2024-07-30

Aumentar o policiamento: o penso rápido.


A criminalidade aumenta? O cidadão pacato e cumpridor sente-se inseguro quando sai à rua, quando está numa superfície comercial, até mesmo quando está em casa? A reivindicação dos autarcas é sempre a mesma: mais policiamento. À qual o/a ministro/a da administração interna que estiver em funções poderá reagir de várias formas:

1 – Reconhecer que o problema existe e aumentar o policiamento nos locais onde a crise se verifica;

2 – Reconhecer que o problema existe, prometer aquele aumento, mas nunca o concretizar, com a esperança de que o problema desapareça espontaneamente ou de que o cidadão pacato e cumpridor se habitue à sua nova forma de vida (não sair de casa sem antes ir à janela ver como está o ambiente na rua, sair sem ostentar objectos que possam despertar a cobiça alheia, olhar permanentemente em redor e voltar para casa o mais depressa possível, preferencialmente antes de escurecer) e deixe de reclamar;

3 – Negar a existência do problema, sendo optativo aproveitar a ocasião para dissertar – ou mandar alguém fazê-lo – acerca da distinção entre insegurança e sentimento de insegurança (escrevi sobre isto em 2008 – link);

4 – Ignorar olimpicamente o pedido de mais policiamento.
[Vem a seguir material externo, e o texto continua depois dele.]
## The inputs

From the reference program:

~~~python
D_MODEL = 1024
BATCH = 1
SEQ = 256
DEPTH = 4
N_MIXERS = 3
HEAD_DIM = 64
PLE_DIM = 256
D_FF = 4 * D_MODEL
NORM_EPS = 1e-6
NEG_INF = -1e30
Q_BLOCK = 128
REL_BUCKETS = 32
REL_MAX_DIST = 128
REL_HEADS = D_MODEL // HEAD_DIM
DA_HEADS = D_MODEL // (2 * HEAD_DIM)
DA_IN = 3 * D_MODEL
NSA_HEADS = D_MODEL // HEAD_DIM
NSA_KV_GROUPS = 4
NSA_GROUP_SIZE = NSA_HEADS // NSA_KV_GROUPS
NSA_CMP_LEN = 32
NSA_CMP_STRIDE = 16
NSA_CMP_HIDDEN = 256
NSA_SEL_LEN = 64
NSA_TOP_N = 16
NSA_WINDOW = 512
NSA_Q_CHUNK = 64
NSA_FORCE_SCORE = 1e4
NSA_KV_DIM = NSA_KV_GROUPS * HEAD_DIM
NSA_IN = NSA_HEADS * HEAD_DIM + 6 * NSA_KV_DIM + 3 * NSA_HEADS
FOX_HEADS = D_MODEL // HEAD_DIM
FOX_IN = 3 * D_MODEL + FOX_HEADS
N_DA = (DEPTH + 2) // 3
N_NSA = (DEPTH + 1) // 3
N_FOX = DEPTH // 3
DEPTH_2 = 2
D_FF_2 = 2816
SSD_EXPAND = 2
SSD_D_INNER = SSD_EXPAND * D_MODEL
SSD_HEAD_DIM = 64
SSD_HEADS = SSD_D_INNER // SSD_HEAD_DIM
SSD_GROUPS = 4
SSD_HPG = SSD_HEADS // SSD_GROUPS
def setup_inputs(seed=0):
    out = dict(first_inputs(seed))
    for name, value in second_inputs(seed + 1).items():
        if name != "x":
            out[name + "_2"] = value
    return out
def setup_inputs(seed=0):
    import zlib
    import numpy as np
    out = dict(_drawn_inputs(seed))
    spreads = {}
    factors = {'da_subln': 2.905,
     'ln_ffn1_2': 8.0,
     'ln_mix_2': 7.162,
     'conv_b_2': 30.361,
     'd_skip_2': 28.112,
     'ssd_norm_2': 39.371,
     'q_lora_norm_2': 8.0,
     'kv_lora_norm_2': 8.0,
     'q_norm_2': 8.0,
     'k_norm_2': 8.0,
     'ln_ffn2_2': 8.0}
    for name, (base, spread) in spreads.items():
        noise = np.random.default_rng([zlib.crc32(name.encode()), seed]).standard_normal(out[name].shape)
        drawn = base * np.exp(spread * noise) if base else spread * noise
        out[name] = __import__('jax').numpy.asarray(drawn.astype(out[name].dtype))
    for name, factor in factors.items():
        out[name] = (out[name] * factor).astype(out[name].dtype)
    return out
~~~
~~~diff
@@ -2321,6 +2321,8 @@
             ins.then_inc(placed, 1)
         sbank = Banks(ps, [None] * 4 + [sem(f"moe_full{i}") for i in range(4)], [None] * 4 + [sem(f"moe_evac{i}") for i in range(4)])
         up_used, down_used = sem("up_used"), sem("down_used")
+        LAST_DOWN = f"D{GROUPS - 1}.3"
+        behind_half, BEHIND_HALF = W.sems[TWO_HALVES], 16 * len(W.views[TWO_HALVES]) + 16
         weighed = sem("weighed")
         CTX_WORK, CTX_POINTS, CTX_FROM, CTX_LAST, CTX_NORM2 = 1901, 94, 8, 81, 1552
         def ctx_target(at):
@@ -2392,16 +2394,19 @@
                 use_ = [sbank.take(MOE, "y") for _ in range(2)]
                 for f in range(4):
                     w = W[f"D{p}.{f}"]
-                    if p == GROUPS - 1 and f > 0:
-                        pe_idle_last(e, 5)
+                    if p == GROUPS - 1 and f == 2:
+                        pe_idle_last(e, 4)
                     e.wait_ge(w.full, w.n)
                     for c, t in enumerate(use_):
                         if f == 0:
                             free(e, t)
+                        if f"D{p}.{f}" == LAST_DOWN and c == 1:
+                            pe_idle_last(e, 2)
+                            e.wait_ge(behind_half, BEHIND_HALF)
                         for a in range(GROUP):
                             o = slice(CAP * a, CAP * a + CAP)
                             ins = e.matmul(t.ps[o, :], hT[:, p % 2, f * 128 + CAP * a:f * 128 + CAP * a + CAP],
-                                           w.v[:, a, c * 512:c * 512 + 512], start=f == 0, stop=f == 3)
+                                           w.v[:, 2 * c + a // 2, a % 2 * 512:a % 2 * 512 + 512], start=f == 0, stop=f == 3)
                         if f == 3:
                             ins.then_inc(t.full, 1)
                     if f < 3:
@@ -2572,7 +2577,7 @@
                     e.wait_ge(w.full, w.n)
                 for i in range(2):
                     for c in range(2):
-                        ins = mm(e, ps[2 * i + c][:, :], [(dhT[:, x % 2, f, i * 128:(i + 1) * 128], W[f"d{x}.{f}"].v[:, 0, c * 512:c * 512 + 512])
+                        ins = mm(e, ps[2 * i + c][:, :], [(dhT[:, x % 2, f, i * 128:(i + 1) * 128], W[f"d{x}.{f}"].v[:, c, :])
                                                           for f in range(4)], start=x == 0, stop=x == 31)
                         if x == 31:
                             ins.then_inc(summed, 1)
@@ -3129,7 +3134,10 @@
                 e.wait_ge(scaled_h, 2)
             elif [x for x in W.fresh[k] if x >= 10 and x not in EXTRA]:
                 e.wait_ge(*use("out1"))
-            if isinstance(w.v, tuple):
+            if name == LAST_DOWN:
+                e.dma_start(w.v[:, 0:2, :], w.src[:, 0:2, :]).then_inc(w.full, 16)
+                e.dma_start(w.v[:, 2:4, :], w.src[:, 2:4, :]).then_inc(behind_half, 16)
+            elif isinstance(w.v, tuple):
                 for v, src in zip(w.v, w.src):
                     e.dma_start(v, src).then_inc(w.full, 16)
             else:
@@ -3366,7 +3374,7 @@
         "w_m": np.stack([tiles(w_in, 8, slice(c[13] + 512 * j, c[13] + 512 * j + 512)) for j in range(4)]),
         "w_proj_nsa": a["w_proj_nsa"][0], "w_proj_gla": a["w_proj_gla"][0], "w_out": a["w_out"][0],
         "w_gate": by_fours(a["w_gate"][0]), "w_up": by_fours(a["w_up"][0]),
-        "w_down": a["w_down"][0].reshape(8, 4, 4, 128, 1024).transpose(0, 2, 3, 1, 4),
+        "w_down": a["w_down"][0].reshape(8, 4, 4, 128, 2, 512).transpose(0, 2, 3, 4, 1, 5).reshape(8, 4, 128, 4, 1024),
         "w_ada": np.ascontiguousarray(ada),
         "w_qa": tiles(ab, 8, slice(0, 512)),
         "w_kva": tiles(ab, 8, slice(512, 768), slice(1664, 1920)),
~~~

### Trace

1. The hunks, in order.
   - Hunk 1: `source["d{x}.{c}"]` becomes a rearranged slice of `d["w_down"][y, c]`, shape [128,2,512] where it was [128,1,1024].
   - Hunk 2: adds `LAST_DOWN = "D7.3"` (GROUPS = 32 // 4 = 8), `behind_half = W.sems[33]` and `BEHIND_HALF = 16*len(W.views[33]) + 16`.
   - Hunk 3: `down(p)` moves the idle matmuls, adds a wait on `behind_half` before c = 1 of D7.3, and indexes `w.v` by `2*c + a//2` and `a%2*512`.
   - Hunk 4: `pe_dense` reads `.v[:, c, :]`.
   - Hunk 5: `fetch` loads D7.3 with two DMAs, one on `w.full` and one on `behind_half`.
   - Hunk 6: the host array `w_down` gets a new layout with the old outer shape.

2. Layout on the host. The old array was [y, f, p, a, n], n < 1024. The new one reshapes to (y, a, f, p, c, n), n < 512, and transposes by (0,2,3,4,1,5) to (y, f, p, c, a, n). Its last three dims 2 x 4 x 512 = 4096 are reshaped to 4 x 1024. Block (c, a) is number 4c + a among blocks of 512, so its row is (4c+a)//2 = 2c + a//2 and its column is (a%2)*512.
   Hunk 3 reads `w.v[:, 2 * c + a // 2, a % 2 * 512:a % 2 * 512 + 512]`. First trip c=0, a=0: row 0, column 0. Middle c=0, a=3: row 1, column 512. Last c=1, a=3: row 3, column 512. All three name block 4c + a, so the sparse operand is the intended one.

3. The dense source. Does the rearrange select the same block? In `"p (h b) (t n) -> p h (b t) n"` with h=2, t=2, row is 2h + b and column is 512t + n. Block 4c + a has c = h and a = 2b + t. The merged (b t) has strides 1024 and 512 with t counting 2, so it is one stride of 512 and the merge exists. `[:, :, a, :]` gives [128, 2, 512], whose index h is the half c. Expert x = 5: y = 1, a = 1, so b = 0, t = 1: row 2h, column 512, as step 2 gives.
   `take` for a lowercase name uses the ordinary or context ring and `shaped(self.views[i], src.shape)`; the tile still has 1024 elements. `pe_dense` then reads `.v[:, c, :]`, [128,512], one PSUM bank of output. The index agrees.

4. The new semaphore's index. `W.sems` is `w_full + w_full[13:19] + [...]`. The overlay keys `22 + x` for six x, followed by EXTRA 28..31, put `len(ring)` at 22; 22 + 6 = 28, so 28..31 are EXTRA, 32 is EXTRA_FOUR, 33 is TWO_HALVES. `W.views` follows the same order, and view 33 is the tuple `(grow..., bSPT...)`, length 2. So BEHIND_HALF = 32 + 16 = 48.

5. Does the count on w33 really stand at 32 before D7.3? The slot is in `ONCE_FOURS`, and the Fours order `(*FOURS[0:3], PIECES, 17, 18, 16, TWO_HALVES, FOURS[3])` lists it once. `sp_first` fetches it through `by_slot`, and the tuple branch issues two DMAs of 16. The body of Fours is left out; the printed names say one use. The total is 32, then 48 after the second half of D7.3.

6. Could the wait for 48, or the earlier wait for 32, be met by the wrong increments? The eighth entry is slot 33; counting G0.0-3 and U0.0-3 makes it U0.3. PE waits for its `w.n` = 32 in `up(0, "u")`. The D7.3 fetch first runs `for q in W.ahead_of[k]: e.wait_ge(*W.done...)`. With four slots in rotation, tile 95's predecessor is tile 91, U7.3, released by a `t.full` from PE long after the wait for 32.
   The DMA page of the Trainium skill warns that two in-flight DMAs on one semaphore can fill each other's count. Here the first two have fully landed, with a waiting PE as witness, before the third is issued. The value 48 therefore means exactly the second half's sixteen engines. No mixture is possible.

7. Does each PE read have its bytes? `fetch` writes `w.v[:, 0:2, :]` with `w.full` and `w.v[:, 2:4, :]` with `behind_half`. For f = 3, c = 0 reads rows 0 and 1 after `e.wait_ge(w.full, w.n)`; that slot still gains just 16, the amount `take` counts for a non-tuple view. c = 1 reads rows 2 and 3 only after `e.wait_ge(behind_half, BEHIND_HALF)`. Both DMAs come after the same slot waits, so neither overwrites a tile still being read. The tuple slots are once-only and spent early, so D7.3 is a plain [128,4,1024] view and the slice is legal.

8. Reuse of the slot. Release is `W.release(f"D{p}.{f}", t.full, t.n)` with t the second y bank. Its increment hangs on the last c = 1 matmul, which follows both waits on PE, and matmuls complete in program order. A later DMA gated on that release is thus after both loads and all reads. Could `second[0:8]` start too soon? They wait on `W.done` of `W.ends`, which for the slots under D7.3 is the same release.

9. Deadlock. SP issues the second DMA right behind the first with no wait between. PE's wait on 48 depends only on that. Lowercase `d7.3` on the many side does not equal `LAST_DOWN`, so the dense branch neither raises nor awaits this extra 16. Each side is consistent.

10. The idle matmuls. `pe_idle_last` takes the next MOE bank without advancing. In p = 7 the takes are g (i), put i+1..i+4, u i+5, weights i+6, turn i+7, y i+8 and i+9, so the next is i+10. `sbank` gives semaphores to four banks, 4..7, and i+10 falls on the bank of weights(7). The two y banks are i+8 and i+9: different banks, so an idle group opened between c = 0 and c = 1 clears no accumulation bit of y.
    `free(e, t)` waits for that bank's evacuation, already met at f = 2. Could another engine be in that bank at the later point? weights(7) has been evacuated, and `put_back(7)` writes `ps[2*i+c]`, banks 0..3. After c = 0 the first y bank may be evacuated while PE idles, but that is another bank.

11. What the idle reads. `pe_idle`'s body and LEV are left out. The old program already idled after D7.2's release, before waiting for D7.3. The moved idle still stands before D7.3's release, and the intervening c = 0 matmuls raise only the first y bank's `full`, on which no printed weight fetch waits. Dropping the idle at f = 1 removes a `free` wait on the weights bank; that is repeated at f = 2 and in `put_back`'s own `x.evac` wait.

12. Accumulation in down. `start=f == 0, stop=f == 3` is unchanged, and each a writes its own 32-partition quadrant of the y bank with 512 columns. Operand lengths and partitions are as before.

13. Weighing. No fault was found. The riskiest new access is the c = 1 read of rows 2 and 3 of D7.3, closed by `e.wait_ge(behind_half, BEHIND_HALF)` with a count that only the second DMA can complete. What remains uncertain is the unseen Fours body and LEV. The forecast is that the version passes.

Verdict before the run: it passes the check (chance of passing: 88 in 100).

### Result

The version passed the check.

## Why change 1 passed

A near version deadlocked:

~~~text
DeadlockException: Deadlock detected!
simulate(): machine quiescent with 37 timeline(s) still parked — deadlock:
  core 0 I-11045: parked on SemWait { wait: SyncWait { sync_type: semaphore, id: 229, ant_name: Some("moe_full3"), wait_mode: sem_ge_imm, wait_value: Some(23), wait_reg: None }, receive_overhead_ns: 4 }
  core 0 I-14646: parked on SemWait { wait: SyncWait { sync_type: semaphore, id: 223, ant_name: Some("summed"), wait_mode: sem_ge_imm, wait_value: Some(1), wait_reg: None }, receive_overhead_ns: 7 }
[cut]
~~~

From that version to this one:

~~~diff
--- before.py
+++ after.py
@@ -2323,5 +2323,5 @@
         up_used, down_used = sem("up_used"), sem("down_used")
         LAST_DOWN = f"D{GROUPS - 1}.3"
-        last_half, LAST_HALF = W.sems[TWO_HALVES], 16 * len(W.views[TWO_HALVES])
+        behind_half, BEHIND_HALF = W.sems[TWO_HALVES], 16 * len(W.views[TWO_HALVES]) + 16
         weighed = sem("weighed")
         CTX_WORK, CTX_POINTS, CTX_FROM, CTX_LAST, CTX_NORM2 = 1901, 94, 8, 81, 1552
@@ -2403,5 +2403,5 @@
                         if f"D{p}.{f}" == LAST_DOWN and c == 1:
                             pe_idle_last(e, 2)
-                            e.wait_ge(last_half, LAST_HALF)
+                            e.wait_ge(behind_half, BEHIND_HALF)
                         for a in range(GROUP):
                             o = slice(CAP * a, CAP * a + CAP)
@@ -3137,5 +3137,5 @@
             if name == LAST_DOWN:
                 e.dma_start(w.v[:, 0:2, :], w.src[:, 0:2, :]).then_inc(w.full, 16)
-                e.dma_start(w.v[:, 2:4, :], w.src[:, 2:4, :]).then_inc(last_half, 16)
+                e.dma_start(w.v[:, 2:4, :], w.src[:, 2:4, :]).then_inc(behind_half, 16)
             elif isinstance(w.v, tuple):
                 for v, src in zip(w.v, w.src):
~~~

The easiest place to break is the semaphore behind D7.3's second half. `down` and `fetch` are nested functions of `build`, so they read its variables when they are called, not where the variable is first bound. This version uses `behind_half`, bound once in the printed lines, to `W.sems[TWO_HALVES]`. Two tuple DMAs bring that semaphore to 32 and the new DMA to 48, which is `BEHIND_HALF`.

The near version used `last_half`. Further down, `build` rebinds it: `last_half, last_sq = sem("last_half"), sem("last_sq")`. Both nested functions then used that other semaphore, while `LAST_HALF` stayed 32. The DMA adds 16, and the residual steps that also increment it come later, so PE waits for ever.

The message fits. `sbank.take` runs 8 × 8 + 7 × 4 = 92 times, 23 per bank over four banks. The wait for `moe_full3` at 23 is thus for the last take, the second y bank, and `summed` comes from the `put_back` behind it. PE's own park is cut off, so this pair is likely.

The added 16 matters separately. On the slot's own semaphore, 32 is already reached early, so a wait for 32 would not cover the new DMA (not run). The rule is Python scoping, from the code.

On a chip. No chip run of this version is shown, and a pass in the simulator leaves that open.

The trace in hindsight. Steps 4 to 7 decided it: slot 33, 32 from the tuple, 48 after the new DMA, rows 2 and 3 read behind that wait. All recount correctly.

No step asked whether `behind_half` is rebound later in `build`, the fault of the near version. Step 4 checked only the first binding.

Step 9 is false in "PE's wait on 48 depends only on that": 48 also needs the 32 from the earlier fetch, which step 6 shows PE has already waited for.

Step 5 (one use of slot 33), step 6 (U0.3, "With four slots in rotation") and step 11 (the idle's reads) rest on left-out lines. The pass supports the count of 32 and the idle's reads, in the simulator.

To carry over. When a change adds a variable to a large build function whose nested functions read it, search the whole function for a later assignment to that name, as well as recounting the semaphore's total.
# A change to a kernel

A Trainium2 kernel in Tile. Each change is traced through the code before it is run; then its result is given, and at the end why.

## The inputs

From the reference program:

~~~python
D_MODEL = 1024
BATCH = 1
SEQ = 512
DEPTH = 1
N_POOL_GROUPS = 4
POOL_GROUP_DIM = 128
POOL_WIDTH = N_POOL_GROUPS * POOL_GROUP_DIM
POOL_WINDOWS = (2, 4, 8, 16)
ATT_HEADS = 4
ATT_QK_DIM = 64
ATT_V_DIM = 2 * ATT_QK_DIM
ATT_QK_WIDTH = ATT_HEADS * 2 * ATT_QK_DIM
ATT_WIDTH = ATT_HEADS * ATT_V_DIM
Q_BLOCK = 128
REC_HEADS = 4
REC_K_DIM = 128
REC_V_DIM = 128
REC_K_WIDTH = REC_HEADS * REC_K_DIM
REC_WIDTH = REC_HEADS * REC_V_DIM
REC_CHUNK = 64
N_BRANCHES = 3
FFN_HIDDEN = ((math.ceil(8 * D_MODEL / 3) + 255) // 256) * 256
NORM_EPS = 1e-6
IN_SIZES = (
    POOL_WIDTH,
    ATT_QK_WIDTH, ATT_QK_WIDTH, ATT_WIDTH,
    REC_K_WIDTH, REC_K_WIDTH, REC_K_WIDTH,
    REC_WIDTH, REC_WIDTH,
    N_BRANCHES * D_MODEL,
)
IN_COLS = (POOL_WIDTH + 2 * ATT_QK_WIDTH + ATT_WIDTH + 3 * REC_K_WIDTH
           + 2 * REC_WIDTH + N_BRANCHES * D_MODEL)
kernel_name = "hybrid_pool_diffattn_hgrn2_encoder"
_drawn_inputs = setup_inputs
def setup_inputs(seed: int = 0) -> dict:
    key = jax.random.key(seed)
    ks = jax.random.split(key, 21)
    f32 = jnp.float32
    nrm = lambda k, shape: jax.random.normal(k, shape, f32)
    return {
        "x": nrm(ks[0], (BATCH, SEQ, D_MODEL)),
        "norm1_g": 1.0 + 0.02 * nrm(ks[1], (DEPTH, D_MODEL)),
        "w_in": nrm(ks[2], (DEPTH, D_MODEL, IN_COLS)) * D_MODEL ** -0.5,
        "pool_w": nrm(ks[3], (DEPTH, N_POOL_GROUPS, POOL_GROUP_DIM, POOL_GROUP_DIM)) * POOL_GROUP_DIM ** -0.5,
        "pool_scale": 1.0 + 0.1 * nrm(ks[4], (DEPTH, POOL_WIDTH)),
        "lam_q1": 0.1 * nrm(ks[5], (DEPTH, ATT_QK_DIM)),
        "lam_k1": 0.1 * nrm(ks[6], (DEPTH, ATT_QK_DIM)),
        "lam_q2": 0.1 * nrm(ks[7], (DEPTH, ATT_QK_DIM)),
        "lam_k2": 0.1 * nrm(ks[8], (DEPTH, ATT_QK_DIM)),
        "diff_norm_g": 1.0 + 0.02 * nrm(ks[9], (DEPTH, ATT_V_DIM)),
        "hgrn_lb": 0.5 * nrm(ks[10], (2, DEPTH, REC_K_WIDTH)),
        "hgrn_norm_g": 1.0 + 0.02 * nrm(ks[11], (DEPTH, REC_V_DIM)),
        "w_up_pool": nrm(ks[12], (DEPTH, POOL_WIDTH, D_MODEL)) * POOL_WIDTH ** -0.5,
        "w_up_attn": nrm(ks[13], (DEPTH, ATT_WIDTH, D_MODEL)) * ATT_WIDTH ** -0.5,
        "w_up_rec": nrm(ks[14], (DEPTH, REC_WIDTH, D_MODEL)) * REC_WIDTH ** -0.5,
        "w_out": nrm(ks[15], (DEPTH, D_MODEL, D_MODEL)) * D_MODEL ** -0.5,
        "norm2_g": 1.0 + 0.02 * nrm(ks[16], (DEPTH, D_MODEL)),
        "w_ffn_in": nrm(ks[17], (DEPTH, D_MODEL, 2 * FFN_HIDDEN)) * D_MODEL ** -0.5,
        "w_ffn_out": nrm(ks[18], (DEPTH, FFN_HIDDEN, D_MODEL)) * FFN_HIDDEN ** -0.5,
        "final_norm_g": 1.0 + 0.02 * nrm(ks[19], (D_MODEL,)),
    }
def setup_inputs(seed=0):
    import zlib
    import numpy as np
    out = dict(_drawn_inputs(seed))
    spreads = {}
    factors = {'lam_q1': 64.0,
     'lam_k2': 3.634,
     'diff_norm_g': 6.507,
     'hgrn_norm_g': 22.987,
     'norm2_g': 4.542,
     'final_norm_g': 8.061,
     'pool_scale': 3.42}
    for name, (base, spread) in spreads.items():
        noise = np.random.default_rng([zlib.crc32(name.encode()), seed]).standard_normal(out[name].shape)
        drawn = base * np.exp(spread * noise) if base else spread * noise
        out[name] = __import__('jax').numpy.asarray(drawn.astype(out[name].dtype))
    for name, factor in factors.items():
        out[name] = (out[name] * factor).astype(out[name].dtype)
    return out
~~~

Na melhor das hipóteses, a opção será, obviamente, a primeira. Contudo, importa ter em mente que o reforço do policiamento em determinado local não passa de uma medida pontual e necessariamente transitória, que não resolve verdadeiramente o problema da insegurança. Trata-se de uma espécie de penso rápido: protege a ferida, mas, nem dispensa o tratamento desta, nem pode lá ficar para sempre.

Perante o aumento do policiamento em determinado local, aquilo que acontecerá, na melhor das hipóteses, será a deslocação dos elementos causadores de insegurança para outro. Aí, reinicia-se o ciclo descrito, com outra localização. Como, ao contrário dos pensos rápidos, as forças de segurança são escassas, o reforço do policiamento na nova localização implicará, inevitavelmente, a diminuição deste na anterior, ou numa das anteriores. Daí a apontada similitude com o penso rápido também no que toca à provisoriedade, embora por razões diferentes.

E nada mais poderá fazer o/a ministro/a da administração interna. Ou seja, na realidade, pouco pode fazer.

O problema da insegurança em Portugal é muito mais profundo e, no que à lei diz respeito, tem as suas raízes na década de 80 do século XX, quando se fez um Código Penal que se quis em linha com o que de mais vanguardista existia à época («à la pointe même du progrès», como se ufanava o legislador no respectivo prefácio), mas que se mostrou absolutamente inadequado às especificidades e às necessidades do nosso país. A isso, acresce a desactualização do ideário jurídico-penal em que assenta, face a um país (e a uma Europa, e a um mundo) em vertiginosa mudança, seguramente para pior em matéria de insegurança. As sucessivas e, por vezes, erráticas alterações a que tem sido sujeito, não resolveram os problemas referidos. Em algumas matérias, agravaram-nos.

É claro que o problema da insegurança tem múltiplos factores na sua origem. Não se resolve com mudanças legislativas, longe disso. Não obstante, a lei tem de cumprir a sua parte. A lei penal (na sua globalidade) de um país tem de se adequar às especificidades e corresponder às necessidades deste em cada momento. É isto que o Código Penal de 1982 nunca conseguiu (escrevi sobre isto em 2011 – link).

O essencial do problema da insegurança não pode, pois, ser resolvido pelo Ministério da Administração Interna. No que à legislação respeita, é assunto para a Assembleia da República. Agora, que tanto se fala novamente na necessidade de uma reforma da justiça, aproveitem para fazer uma reforma penal a sério, em vez de se limitarem a fazer a habitual meia dúzia de remendos legislativos, que hão-de resolver tanto quanto os anteriores, ou seja, nada.